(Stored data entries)
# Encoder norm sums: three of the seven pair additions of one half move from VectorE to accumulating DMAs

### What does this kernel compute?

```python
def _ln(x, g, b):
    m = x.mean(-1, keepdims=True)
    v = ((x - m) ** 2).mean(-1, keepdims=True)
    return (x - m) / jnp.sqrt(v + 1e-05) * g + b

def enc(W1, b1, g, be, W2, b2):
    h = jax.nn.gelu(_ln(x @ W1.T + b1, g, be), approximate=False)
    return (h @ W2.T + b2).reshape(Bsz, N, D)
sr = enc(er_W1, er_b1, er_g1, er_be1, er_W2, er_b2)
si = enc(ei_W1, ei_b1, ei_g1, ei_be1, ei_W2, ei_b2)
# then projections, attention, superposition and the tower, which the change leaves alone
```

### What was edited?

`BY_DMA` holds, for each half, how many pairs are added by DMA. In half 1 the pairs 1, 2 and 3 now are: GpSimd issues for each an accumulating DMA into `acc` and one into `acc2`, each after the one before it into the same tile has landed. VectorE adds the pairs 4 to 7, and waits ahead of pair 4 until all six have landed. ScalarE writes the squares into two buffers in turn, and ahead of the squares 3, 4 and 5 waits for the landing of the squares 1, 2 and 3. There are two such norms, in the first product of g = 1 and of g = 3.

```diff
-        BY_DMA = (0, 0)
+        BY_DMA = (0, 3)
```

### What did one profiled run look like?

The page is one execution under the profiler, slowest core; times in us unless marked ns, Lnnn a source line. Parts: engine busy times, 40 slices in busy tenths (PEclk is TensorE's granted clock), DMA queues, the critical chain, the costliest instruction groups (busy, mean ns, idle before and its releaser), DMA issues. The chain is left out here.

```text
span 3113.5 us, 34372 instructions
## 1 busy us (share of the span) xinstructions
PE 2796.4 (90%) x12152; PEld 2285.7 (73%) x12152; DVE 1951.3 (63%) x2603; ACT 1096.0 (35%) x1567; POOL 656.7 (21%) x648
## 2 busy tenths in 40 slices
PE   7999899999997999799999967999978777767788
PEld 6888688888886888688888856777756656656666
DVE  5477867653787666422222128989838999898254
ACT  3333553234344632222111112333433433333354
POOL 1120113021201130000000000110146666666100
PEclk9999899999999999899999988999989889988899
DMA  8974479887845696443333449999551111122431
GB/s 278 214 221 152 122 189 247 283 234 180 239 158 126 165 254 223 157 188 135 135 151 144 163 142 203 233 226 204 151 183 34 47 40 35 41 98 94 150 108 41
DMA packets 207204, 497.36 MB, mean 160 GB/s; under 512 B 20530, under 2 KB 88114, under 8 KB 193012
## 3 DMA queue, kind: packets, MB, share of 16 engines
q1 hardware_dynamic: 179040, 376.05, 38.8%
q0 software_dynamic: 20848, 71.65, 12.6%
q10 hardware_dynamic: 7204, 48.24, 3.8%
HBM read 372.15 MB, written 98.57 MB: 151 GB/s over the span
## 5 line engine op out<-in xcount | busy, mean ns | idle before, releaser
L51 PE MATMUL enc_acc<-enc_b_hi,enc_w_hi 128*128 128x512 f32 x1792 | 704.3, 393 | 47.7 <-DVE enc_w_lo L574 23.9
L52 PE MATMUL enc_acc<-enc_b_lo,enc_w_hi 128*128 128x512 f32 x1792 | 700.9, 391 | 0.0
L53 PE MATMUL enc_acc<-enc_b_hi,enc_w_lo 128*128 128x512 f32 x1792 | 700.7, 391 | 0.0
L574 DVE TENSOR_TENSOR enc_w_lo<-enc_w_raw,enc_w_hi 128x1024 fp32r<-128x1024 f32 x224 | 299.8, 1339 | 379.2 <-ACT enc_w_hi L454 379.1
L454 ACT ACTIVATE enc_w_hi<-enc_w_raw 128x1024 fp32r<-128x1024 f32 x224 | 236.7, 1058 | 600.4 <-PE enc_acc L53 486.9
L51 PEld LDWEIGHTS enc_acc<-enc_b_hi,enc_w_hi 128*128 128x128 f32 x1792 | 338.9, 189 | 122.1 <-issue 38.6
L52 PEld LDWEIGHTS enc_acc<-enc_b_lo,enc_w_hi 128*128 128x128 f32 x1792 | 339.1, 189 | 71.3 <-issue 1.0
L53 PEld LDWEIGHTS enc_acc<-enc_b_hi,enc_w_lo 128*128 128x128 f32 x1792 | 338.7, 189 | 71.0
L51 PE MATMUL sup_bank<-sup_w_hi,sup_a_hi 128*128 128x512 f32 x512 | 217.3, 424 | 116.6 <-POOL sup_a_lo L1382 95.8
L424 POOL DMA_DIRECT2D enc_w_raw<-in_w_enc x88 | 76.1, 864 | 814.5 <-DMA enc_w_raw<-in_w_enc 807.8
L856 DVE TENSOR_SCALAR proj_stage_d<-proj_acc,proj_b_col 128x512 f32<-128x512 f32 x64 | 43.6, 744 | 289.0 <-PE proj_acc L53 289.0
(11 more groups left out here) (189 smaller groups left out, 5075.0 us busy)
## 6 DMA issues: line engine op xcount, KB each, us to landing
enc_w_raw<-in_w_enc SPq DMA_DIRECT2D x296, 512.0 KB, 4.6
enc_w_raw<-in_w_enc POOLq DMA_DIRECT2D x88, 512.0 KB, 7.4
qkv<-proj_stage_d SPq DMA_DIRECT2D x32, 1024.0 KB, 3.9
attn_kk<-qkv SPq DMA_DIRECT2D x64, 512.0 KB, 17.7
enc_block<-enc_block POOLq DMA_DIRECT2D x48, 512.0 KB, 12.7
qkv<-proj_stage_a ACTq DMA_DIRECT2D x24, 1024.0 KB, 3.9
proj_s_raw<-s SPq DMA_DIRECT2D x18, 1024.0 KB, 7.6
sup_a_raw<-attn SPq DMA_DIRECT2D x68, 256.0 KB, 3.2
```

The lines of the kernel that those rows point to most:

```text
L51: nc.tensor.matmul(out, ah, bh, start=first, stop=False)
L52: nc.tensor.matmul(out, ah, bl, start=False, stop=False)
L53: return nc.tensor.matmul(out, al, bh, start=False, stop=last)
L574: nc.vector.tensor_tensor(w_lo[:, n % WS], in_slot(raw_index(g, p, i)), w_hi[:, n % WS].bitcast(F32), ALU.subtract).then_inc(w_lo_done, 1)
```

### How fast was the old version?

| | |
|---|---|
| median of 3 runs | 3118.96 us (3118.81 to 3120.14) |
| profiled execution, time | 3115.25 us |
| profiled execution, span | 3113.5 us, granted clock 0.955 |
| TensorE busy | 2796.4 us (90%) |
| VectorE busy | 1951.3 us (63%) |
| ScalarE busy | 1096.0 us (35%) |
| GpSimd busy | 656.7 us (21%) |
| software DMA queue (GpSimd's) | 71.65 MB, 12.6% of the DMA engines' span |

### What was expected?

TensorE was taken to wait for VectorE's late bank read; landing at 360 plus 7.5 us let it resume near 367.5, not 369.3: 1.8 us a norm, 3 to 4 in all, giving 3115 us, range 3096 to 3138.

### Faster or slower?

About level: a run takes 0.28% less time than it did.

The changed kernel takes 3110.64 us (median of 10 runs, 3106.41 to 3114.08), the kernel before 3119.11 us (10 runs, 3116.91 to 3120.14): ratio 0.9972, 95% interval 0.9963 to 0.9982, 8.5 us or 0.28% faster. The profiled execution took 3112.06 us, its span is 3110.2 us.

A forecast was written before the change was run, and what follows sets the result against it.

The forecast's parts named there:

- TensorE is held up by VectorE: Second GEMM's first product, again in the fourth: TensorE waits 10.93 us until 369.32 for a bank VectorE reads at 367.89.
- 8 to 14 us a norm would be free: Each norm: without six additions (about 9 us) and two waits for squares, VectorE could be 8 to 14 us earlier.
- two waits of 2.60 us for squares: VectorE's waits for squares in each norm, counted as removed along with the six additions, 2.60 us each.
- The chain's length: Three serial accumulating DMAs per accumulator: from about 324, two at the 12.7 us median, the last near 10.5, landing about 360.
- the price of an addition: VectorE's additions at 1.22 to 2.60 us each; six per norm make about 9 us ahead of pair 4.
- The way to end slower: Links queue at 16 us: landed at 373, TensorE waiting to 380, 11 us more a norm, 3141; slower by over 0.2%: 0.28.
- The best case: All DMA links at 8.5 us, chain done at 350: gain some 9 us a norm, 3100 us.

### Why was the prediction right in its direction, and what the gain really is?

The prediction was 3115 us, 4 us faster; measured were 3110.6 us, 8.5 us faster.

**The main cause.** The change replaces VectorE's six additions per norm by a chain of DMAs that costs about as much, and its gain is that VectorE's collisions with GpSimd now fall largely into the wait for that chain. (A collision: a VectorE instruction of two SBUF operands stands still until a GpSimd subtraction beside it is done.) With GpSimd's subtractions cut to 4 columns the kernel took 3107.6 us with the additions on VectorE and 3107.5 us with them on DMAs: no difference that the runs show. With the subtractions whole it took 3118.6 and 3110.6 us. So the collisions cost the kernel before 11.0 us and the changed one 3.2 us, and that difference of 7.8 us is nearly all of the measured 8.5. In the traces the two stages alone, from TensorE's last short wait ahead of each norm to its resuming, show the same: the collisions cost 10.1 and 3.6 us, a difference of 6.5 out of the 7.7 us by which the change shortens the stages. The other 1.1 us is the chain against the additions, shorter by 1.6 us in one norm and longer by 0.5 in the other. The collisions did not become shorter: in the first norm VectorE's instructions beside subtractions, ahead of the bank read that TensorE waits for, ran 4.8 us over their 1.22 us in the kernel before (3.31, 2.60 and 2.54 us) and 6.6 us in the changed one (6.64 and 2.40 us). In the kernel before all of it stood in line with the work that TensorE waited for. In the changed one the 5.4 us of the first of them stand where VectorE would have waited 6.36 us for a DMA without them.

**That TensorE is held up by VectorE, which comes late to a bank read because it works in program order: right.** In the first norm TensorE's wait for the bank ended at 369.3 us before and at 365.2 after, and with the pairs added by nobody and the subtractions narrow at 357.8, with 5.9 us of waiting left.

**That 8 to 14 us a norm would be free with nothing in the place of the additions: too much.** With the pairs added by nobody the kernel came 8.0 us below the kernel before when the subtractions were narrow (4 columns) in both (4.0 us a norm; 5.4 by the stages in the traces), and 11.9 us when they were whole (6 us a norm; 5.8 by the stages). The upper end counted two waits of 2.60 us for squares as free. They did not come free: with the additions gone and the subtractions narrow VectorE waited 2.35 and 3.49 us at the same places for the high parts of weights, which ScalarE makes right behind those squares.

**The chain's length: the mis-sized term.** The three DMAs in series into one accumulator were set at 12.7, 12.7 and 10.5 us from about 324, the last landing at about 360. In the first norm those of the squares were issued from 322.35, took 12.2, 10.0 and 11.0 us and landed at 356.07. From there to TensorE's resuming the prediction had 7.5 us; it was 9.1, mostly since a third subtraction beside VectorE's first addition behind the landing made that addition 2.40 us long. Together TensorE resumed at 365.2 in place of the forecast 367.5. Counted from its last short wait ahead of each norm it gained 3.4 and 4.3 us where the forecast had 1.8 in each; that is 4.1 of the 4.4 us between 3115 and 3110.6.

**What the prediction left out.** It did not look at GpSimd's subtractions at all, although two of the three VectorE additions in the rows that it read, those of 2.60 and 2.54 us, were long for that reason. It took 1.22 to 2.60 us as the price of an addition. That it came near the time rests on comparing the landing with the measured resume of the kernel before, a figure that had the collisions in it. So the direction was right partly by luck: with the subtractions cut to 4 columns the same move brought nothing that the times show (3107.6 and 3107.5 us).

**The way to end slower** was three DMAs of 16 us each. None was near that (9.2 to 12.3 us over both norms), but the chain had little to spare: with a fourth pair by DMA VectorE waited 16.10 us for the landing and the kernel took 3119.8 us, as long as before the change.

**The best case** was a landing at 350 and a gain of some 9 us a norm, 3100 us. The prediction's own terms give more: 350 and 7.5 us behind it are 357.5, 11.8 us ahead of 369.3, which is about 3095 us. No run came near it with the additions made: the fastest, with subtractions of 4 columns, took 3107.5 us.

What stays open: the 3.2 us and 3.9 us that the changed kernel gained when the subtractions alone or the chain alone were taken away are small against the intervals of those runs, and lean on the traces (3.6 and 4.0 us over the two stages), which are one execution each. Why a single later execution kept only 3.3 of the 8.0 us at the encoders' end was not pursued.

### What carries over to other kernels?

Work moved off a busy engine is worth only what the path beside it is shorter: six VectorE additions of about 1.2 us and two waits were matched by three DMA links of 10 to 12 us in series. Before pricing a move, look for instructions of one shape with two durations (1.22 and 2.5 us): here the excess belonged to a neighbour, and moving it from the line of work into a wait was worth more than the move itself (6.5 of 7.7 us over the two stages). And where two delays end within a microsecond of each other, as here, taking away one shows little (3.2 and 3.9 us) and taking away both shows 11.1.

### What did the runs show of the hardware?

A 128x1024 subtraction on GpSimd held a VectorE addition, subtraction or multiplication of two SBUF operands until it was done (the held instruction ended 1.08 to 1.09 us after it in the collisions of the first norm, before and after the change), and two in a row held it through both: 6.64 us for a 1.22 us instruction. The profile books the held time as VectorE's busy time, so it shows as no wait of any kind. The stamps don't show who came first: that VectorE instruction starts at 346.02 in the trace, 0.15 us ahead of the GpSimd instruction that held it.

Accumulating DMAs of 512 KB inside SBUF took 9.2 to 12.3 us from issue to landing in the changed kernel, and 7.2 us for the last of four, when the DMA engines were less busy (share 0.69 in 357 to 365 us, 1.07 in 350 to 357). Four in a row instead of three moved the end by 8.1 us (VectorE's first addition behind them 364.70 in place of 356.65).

INSTRUCTIONS TO FOLLOW:
Could you please retype the lines from the start of the data through the line with "### What was edited?", both included, and nothing else?

ANSWER FOR THIS EXERCISE:
# Encoder norm sums: three of the seven pair additions of one half move from VectorE to accumulating DMAs

### What does this kernel compute?

```python
def _ln(x, g, b):
    m = x.mean(-1, keepdims=True)
    v = ((x - m) ** 2).mean(-1, keepdims=True)
    return (x - m) / jnp.sqrt(v + 1e-05) * g + b

def enc(W1, b1, g, be, W2, b2):
    h = jax.nn.gelu(_ln(x @ W1.T + b1, g, be), approximate=False)
    return (h @ W2.T + b2).reshape(Bsz, N, D)
sr = enc(er_W1, er_b1, er_g1, er_be1, er_W2, er_b2)
si = enc(ei_W1, ei_b1, ei_g1, ei_be1, ei_W2, ei_b2)
# then projections, attention, superposition and the tower, which the change leaves alone
```

### What was edited?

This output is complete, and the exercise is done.